A manifest must declare:

manifest_id, name, and mode;
source;
one or more estimators;
one or more metrics.

Optional blocks:

contamination: required for stress_test, rejected for ground_truth and observational in this release.
leaderboards: composite rankings with weights summing to 1.
report: requested formats, figures, table exports, and export root.
execution: parallelism and optional estimate-cache behavior.
uncertainty: benchmark-level bootstrap intervals and paired estimator differences.
ml_training: run-local supervised training protocol for built-in data-driven estimators.
seeds: reproducibility policy.
validation: parser behavior such as unknown-key rejection.

Unknown top-level keys are rejected by default.

ml_training is additive and is required for built-in data-driven estimators unless an estimator entry provides an explicit params.model_path. The initial built-in data-driven target is hurst_scaling_proxy; trained model artefacts are written under the run report directory and are listed in the artefact index.

Mode Rules¶

Ground-truth mode permits truth-based accuracy and uncertainty metrics because each generated record carries a TruthSpec.

Stress-test mode compares clean and contaminated synthetic records. It permits truth-based metrics where truth remains model-relative, and degradation metrics such as estimate drift and relative degradation ratio.

Observational mode has no benchmark truth. It permits stability, sensitivity, validity, runtime, and truth-free disagreement metrics. Accuracy, coverage, and false-positive claims are not admissible in this mode.

Estimator Contract¶

An estimator implements BaseEstimator.fit(record) -> EstimateResult and must:

use the enrolled EstimatorSpec;
return a finite point estimate or a structured invalid result;
report runtime when available;
preserve failure reasons instead of raising through normal benchmark execution;
declare whether it supports confidence intervals and diagnostics.

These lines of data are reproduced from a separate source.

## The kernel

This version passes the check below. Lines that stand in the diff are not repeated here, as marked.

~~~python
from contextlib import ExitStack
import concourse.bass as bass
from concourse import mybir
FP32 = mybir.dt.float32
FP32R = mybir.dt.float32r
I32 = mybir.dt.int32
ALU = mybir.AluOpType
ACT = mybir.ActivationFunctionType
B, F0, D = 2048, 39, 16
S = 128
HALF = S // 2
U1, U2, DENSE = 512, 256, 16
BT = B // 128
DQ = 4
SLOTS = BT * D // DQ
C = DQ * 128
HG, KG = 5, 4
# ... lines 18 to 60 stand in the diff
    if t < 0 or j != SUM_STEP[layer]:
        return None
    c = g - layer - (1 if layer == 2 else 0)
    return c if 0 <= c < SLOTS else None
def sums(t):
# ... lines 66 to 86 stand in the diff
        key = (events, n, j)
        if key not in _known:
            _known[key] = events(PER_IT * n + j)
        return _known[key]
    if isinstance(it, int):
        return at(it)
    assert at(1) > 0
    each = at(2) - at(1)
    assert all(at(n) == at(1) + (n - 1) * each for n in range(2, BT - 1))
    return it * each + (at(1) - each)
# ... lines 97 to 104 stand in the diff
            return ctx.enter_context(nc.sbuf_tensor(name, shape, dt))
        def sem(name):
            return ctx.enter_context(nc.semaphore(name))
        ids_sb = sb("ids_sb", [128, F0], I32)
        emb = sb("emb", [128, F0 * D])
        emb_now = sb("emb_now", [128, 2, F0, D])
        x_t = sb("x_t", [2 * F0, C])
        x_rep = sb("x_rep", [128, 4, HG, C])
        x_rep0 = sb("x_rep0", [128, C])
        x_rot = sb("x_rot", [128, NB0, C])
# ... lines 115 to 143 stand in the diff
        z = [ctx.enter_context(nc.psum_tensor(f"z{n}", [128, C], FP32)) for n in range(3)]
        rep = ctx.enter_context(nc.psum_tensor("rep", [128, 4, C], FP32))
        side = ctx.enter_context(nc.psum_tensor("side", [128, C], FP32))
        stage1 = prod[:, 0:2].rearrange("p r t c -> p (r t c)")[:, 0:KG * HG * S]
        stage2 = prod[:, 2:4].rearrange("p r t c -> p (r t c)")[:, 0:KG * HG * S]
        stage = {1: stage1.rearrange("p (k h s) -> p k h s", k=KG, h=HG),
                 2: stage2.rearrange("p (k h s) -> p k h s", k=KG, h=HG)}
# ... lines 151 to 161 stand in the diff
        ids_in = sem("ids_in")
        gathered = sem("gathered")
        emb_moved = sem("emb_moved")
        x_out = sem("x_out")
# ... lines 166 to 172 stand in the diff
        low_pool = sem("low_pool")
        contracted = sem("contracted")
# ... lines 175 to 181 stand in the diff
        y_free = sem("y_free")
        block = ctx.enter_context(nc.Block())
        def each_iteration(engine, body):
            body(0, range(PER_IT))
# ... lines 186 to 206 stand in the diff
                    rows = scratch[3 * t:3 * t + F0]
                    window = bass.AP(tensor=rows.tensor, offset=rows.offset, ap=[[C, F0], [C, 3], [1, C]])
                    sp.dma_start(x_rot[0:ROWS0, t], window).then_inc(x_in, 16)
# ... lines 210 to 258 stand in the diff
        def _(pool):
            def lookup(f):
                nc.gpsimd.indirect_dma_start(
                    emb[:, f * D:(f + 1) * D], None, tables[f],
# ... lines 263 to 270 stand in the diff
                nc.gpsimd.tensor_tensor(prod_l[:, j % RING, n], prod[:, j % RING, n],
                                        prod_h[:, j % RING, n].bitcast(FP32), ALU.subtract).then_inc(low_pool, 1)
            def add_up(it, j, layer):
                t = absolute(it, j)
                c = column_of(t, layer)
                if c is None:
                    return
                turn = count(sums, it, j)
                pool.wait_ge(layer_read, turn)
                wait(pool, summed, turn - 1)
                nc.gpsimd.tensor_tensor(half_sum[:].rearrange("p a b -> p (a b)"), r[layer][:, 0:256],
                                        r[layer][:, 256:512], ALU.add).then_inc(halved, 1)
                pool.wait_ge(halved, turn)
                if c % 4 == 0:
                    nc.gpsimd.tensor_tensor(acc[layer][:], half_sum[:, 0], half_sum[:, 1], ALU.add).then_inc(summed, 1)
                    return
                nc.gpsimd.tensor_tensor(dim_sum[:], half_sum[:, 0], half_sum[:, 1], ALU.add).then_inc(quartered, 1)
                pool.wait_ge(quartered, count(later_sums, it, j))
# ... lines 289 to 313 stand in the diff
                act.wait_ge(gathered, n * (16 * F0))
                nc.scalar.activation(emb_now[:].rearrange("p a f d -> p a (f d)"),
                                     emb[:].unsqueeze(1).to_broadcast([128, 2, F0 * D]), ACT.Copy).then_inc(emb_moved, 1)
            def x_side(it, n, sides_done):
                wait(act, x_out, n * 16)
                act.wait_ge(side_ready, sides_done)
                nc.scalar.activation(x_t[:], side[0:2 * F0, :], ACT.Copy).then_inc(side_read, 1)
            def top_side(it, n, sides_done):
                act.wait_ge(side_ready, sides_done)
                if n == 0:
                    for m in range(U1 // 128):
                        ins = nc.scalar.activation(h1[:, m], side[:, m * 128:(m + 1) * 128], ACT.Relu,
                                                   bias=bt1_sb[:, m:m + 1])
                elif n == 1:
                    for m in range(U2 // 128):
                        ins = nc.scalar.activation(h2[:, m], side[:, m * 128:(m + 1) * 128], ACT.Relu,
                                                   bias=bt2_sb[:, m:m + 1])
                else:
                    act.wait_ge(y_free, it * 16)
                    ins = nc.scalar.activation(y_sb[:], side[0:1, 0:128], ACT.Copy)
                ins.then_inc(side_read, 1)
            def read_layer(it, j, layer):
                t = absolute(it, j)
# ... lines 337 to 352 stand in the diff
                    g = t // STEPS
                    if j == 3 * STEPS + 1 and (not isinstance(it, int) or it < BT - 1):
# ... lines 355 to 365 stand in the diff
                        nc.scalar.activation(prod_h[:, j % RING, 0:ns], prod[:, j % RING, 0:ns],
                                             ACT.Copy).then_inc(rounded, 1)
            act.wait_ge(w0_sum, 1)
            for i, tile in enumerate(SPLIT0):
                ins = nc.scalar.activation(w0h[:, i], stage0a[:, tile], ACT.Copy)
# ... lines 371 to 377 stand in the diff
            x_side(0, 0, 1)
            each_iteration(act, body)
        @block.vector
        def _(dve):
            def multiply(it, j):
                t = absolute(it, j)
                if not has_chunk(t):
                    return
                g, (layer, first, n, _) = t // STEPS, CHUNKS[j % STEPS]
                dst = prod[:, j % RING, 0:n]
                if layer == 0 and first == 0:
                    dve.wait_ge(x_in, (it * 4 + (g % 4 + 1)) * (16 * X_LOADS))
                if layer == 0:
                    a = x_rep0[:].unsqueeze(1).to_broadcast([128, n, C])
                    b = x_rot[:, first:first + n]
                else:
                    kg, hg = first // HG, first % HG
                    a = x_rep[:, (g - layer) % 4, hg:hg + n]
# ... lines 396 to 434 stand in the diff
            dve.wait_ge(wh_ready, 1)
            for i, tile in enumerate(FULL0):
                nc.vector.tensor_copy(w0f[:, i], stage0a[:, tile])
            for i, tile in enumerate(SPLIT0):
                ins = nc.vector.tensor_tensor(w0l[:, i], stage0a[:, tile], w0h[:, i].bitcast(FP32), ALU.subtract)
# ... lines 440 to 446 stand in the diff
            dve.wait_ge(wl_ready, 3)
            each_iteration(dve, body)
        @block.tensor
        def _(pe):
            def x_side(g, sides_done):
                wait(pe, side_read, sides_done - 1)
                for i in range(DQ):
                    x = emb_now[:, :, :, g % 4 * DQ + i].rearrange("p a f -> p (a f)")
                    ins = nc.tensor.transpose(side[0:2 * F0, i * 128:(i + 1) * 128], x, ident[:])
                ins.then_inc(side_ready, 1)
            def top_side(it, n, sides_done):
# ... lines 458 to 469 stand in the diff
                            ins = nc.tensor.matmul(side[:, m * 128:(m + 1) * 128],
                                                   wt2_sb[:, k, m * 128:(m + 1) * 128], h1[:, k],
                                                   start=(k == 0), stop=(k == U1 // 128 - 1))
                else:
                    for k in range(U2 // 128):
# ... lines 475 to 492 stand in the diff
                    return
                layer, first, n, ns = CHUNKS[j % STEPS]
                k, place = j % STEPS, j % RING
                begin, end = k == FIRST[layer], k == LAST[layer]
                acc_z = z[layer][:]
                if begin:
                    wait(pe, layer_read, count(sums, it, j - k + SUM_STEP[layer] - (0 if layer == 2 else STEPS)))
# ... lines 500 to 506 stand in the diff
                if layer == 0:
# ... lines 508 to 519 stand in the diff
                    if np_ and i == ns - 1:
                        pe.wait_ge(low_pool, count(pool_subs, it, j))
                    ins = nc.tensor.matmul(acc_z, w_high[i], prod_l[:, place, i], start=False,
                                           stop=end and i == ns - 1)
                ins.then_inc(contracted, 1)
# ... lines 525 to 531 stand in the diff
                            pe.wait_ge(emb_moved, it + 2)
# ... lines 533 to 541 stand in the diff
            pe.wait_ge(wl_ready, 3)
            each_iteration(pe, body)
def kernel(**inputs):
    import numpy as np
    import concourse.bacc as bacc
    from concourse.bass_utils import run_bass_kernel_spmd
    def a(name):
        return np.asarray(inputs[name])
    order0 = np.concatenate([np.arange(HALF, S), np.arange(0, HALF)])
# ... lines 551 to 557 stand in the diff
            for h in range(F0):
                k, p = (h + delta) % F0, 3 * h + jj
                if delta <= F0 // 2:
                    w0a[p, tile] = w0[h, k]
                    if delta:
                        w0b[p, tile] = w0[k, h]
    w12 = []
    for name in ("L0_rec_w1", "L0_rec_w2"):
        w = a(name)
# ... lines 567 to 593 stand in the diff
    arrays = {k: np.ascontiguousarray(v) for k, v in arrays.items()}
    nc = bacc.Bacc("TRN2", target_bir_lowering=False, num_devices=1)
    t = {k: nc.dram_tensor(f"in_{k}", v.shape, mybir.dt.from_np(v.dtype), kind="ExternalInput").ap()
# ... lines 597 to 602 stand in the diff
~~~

Parameter variants are declared in the manifest and materialised as names like DFA::short_scales. The base registry estimator remains DFA.

Metric Contract¶

Metrics are declared in lrdbench.metrics_catalog. Each metric specifies:

whether truth is required;
admissible benchmark modes;
aggregation rule;
optimisation direction;
nominal levels when relevant.

Coverage-like metrics expand by nominal level. Aggregate rows include stratum metadata, including balanced-global summaries where applicable.

Reporting Contract¶

Reports are audit-oriented by design. A run may emit:

raw CSV result-store tables;
summary CSV tables;
HTML report;
LaTeX tables;
figures requested by report.figure_set;
environment and artefact-index metadata.

Report artefacts should not be interpreted without the manifest and metric definitions that produced them.

Release Stability¶

The project has a stable public research release. Package 1.0.2 is the first PyPI-published stable package release, and the public output contract remains 1.0.0.

Manifest fields, metric names, output columns, and report artefacts documented here and in the output contract are stable public surfaces. Breaking changes require an explicit compatibility plan, migration notes, changelog entries, and release notes.